Washington Post
Unsigned Reprint
11 April 1909

Uncle Tom's Cabin in the South


[Tulsa (Okla.) Cor. St. Louis Globe-Democrat.]

  "SIMON LEGREE," villain, stood on a ladder with a paint brush in his hand, wiping the side of his "private car." From a near-by window "Liza" beamed upon him amiably, even with affection, showing her white teeth as she smiled. The odor of ham and cabbage came from the car kitchen. Yellow dandelions had begun to show themselves. The feeling of spring was in the air, heightened by the scent of new tent stakes, newly oiled harness and varnish. An Uncle Tom's Cabin Company was preparing to abandon winter quarters and lead the nomadic life of a tent show until the frost and the chill fall rains should forbid further exposure of little Eva, the dear child, to the dangers of pneumonia. The "genuine ferocious Siberian bloodhounds" seemed to divine the approaching hour of departure and were tugging at their chains. A bunch of marble-eyed pickaninnies stood leaning over a fence at a safe distance speculating upon the awful powers of destruction possessed by the bloodhounds.

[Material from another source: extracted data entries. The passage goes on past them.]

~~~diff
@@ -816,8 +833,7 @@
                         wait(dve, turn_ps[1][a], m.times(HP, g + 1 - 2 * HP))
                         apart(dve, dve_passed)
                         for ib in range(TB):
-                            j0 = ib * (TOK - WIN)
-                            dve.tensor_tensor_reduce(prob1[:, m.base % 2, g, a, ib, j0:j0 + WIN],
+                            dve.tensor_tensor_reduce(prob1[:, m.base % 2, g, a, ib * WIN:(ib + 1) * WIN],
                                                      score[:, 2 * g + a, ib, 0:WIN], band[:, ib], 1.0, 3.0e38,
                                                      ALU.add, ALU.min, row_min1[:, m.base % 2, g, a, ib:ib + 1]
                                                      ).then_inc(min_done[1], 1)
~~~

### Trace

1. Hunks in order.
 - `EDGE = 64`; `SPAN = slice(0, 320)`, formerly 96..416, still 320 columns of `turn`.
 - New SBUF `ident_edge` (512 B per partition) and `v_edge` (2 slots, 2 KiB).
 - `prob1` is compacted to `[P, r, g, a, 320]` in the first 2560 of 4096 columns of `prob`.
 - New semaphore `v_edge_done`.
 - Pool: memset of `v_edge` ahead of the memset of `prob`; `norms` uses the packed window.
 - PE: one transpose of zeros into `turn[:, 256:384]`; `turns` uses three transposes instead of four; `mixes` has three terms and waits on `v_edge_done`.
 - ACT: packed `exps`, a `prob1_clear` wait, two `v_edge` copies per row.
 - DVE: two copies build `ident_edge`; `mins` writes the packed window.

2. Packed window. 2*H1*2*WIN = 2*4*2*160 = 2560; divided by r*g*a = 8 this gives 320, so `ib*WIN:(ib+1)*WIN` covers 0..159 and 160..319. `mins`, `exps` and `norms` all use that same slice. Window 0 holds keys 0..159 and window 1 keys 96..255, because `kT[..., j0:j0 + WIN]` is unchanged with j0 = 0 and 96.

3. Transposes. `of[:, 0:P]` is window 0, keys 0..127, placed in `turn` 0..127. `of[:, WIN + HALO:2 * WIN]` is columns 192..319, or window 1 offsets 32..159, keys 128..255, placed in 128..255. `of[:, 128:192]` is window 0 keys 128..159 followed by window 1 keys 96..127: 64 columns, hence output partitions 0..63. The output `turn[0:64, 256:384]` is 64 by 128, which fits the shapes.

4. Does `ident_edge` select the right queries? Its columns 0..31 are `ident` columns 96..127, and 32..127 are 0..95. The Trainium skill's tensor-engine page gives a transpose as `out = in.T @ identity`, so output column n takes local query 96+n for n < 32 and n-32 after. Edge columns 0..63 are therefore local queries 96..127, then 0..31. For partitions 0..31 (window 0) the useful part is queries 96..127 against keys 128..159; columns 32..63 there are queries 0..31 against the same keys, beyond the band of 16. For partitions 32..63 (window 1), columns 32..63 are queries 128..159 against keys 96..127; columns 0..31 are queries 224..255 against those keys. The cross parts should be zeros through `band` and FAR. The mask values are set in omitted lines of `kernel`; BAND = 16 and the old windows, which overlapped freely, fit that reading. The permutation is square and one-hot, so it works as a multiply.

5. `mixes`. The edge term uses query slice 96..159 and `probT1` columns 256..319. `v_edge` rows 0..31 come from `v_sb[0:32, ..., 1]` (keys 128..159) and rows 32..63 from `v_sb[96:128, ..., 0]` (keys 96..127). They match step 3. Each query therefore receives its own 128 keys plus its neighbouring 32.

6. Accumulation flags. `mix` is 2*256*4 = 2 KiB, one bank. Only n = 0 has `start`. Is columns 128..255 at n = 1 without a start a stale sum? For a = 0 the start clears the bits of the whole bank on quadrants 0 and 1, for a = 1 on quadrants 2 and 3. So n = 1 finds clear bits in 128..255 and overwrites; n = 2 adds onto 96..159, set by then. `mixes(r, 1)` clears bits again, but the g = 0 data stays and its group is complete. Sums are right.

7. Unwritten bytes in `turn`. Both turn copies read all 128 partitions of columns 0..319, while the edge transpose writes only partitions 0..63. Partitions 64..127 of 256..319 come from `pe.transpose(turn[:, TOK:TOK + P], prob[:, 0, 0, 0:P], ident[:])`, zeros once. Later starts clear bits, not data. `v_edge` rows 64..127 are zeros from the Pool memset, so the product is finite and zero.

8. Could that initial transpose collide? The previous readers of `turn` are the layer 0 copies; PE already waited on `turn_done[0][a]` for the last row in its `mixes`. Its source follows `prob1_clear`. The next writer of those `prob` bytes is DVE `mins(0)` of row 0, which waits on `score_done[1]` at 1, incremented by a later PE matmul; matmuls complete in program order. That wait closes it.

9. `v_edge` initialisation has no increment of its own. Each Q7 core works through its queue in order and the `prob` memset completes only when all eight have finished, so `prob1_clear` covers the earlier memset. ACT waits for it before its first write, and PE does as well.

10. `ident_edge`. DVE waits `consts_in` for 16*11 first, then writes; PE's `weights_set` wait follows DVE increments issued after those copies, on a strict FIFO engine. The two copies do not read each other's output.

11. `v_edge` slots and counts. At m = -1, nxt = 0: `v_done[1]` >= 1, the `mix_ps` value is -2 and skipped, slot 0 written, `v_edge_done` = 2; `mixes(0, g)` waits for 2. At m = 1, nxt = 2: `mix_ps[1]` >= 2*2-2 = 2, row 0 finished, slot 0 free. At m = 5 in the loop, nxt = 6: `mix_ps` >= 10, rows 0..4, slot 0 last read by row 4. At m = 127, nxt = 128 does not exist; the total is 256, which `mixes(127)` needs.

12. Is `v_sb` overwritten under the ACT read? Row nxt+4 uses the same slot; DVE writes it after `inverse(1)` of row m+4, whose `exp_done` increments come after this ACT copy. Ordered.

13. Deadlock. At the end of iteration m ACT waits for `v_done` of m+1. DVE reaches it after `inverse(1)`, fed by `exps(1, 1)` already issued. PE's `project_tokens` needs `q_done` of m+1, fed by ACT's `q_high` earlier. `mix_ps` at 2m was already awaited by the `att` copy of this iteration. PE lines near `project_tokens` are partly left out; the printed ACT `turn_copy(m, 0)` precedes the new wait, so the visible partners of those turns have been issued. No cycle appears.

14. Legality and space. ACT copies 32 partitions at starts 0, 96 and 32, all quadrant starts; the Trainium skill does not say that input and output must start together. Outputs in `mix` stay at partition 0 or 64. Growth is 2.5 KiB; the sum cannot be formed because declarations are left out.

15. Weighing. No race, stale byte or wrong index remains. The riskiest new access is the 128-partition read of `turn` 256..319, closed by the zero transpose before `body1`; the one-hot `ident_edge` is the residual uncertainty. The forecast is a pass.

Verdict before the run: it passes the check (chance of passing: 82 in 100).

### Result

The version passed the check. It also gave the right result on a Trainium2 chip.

  "Yes," said Legree, a mild-mannered man, who had accumulated $75,000 in good hard cash in the 15 years he had owned a Tom show, "we're getting ready to go down the firing line, and don't for a minute imagine that we'll be able to dodge everything. This 'Tom' business is a life of perilous adventure. There isn't much trouble way up North nor way down South, but when you approach Mason and Dixon's line get ready for storms. It's where the frazzled edges of secession and Unionism flap together that life is hardest for us. And the worst place of the bad places is South Central and Southeastern Oklahoma. There are 'nesters' in that region only an hour removed from the 'bloody field of Shiloh.'

  "Never heard of what happened to us at Indianola in the spring of 1908? Well, you should have been there. Good crowd, and 'Legree' just in the act of larrupin' old 'Tom,' when in comes a Deputy Sheriff with five or six partners, all loaded with squirrel whisky and each with a six-shooter in his paw. 'Take to the brush, every damned one of you spotted leopards, and go back where you belong! You can't pull off this show in this here country!' That's what they said, and they meant it. Everybody fell off the benches and ducked under the tent walls and lit out for home. The fellows with the guns hurrahed and cheered. Then each one opened a bottle of whisky and waded into a near-by lake, where they paraded back and forth for hours, singing 'Turkey in the Straw' and shooting off their guns. Some of us slept on the floor of the car that night, fearing that a bullet might come thrugh the side of the car into our bunks.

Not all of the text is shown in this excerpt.